Count up the lines below containing the word "four", and give the result with no other words.

Items from a dataset
-- Opening Marker --
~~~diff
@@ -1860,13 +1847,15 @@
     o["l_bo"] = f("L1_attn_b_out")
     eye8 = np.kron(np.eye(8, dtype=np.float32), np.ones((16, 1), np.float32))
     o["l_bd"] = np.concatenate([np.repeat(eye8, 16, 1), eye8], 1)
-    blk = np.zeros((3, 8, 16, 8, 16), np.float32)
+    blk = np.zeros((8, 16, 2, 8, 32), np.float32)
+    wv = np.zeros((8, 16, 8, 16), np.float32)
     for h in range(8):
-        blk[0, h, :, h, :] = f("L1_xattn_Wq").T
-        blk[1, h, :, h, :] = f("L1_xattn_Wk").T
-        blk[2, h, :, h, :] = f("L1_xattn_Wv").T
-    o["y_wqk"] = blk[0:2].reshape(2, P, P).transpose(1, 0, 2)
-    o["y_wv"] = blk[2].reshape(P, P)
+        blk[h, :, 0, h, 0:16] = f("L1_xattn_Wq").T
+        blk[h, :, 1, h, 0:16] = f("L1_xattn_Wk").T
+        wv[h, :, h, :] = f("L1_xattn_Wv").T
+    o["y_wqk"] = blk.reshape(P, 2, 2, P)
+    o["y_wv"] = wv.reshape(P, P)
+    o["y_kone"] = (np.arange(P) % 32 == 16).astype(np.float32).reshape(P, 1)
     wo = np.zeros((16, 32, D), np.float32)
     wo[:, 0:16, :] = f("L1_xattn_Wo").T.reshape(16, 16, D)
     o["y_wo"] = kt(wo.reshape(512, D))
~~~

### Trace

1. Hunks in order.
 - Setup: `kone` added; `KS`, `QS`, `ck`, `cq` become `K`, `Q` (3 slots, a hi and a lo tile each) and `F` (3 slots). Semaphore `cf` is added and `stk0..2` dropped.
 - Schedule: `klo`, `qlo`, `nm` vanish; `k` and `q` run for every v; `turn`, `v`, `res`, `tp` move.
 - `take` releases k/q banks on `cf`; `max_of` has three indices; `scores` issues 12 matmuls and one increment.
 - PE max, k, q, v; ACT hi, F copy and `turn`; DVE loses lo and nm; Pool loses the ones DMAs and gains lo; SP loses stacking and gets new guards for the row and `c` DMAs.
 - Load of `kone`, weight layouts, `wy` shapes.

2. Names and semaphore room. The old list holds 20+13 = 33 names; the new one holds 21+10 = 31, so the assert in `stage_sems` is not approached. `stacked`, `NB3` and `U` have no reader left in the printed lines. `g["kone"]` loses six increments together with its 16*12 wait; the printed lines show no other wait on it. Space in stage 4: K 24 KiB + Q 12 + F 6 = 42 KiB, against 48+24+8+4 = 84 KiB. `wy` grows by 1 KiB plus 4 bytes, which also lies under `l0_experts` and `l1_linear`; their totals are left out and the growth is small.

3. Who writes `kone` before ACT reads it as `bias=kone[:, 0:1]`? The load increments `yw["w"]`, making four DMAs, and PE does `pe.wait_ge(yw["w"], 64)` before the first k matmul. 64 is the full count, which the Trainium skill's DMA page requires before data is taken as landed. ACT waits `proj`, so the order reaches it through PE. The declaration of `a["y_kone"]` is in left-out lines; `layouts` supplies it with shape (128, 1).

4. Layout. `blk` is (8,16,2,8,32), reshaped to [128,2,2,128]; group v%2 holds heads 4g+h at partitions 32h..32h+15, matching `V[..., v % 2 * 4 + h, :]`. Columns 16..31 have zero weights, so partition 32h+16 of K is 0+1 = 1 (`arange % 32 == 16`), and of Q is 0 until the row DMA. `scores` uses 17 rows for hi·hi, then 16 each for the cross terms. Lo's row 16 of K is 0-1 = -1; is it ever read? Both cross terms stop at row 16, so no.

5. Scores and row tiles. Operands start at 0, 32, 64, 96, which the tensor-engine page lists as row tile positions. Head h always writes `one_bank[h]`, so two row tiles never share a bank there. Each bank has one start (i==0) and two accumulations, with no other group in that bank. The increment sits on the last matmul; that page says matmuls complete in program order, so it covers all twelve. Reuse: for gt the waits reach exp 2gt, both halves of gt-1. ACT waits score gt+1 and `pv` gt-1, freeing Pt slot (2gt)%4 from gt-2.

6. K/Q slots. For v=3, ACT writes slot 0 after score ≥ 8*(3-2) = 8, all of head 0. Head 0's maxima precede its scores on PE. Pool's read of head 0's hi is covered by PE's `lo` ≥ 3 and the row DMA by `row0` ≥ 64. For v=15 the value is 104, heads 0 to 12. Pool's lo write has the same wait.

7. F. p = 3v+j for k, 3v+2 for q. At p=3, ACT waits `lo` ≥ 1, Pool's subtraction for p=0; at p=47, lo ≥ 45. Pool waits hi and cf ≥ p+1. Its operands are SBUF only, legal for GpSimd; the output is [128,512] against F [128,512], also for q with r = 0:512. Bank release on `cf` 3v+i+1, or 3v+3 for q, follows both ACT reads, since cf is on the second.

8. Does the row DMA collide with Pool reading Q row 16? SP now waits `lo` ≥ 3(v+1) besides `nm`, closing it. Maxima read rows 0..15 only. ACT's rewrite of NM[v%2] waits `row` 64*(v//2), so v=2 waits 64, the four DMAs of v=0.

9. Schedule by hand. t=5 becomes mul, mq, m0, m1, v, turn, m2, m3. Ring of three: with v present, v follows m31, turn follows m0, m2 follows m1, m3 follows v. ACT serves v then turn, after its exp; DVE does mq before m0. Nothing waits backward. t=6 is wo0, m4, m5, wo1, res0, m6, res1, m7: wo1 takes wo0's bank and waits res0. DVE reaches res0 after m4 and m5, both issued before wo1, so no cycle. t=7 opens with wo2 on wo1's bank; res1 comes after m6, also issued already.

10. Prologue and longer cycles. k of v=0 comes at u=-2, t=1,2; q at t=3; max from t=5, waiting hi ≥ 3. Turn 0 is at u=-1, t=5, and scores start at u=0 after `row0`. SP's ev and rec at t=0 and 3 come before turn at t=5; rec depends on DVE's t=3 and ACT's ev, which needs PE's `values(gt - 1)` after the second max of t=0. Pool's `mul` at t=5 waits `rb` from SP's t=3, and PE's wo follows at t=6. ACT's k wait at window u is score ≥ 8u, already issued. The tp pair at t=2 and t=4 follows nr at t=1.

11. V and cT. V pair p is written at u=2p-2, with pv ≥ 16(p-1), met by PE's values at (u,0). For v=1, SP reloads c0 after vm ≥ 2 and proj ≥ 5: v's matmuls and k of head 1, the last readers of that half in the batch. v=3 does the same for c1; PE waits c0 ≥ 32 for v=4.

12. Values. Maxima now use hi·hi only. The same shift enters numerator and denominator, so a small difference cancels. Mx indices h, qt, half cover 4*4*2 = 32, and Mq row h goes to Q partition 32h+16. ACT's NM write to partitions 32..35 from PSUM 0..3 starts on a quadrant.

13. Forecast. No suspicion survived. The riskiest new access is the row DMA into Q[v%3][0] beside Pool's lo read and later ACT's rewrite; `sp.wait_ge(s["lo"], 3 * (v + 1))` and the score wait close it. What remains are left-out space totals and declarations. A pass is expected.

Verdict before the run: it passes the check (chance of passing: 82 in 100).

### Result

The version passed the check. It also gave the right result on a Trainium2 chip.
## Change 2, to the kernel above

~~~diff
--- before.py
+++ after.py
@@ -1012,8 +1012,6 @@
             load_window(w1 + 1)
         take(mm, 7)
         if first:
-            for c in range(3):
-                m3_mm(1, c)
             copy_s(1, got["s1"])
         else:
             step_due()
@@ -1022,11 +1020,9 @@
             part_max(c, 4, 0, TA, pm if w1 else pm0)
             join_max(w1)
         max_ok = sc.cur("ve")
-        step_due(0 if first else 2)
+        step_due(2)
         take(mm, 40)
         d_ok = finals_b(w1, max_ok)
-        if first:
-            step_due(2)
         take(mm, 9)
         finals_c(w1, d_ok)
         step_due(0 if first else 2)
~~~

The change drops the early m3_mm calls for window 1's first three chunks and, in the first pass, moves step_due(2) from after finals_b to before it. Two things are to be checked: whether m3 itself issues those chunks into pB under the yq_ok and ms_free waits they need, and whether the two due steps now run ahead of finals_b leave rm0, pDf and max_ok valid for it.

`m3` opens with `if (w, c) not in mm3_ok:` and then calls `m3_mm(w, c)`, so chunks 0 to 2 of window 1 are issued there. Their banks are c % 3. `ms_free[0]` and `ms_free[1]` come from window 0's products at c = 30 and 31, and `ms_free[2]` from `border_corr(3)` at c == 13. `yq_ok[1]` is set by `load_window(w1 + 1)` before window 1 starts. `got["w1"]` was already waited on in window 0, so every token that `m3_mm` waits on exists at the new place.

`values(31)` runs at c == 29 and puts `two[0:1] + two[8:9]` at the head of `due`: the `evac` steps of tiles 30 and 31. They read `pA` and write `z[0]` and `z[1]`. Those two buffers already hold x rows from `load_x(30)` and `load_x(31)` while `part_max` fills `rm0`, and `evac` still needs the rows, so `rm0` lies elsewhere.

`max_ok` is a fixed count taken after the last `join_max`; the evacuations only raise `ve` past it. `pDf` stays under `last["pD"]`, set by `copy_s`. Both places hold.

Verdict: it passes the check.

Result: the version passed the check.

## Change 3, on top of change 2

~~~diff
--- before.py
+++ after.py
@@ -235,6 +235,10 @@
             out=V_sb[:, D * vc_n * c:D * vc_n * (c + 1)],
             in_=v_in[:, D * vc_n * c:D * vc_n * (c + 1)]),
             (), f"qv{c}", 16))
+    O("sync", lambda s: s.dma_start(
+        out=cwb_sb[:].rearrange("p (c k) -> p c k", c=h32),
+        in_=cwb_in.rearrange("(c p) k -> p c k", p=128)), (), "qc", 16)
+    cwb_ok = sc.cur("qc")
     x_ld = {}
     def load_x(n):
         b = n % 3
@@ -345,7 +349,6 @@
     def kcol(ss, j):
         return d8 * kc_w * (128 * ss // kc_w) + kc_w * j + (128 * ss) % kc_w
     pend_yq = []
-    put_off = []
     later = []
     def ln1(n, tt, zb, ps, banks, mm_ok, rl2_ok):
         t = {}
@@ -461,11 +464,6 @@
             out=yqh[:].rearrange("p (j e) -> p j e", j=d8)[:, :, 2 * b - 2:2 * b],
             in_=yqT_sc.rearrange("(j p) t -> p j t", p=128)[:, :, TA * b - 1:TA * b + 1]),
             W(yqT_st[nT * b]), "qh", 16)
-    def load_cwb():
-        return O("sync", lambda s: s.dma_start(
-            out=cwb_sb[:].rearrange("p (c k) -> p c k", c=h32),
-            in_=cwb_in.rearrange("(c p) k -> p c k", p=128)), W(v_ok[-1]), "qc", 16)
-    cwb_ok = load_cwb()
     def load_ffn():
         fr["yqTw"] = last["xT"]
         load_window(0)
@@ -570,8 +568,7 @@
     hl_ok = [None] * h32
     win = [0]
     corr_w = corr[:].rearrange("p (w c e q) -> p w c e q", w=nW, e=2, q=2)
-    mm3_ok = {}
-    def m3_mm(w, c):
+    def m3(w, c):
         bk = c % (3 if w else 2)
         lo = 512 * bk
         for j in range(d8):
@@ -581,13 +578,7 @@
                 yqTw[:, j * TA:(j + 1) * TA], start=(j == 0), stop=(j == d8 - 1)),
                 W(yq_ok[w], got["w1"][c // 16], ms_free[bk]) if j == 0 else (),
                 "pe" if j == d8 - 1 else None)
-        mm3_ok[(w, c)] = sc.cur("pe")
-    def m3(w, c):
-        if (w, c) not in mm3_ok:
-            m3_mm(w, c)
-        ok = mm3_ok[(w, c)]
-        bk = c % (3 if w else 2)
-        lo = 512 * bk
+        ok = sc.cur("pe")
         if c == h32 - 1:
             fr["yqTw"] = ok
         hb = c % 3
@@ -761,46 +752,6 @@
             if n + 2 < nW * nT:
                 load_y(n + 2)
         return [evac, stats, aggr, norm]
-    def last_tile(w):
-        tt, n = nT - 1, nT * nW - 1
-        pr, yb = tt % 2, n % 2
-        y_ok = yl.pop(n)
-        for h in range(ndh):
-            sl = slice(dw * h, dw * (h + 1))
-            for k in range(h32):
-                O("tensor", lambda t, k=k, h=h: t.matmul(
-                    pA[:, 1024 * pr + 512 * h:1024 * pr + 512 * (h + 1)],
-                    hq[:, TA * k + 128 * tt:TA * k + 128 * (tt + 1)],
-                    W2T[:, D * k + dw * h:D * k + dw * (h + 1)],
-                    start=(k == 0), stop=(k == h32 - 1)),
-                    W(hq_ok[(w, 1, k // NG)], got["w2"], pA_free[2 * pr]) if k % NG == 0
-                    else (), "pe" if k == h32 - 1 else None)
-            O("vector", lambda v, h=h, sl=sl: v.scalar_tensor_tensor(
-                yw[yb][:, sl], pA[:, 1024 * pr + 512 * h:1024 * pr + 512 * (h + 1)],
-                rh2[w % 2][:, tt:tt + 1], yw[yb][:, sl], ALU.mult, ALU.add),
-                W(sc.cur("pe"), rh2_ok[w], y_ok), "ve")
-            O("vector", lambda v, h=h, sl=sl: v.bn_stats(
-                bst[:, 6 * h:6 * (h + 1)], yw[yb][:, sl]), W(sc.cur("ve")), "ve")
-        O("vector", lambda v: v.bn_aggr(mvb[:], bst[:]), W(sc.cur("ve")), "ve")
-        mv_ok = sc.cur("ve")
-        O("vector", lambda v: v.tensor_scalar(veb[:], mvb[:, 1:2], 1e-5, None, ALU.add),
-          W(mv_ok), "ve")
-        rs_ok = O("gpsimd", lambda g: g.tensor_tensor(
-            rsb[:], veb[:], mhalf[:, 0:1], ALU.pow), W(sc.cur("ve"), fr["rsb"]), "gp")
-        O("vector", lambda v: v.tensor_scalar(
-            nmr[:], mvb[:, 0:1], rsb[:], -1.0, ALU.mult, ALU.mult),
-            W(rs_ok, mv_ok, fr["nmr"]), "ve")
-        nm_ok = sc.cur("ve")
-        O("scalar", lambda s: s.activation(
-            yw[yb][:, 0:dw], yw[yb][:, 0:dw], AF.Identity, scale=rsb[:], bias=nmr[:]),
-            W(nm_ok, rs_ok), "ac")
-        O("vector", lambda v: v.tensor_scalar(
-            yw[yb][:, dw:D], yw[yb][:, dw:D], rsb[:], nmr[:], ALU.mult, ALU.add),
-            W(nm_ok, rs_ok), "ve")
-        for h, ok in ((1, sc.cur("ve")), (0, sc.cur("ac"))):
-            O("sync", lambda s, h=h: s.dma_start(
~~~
-- Closing Marker --
(Answer to the exercise) 2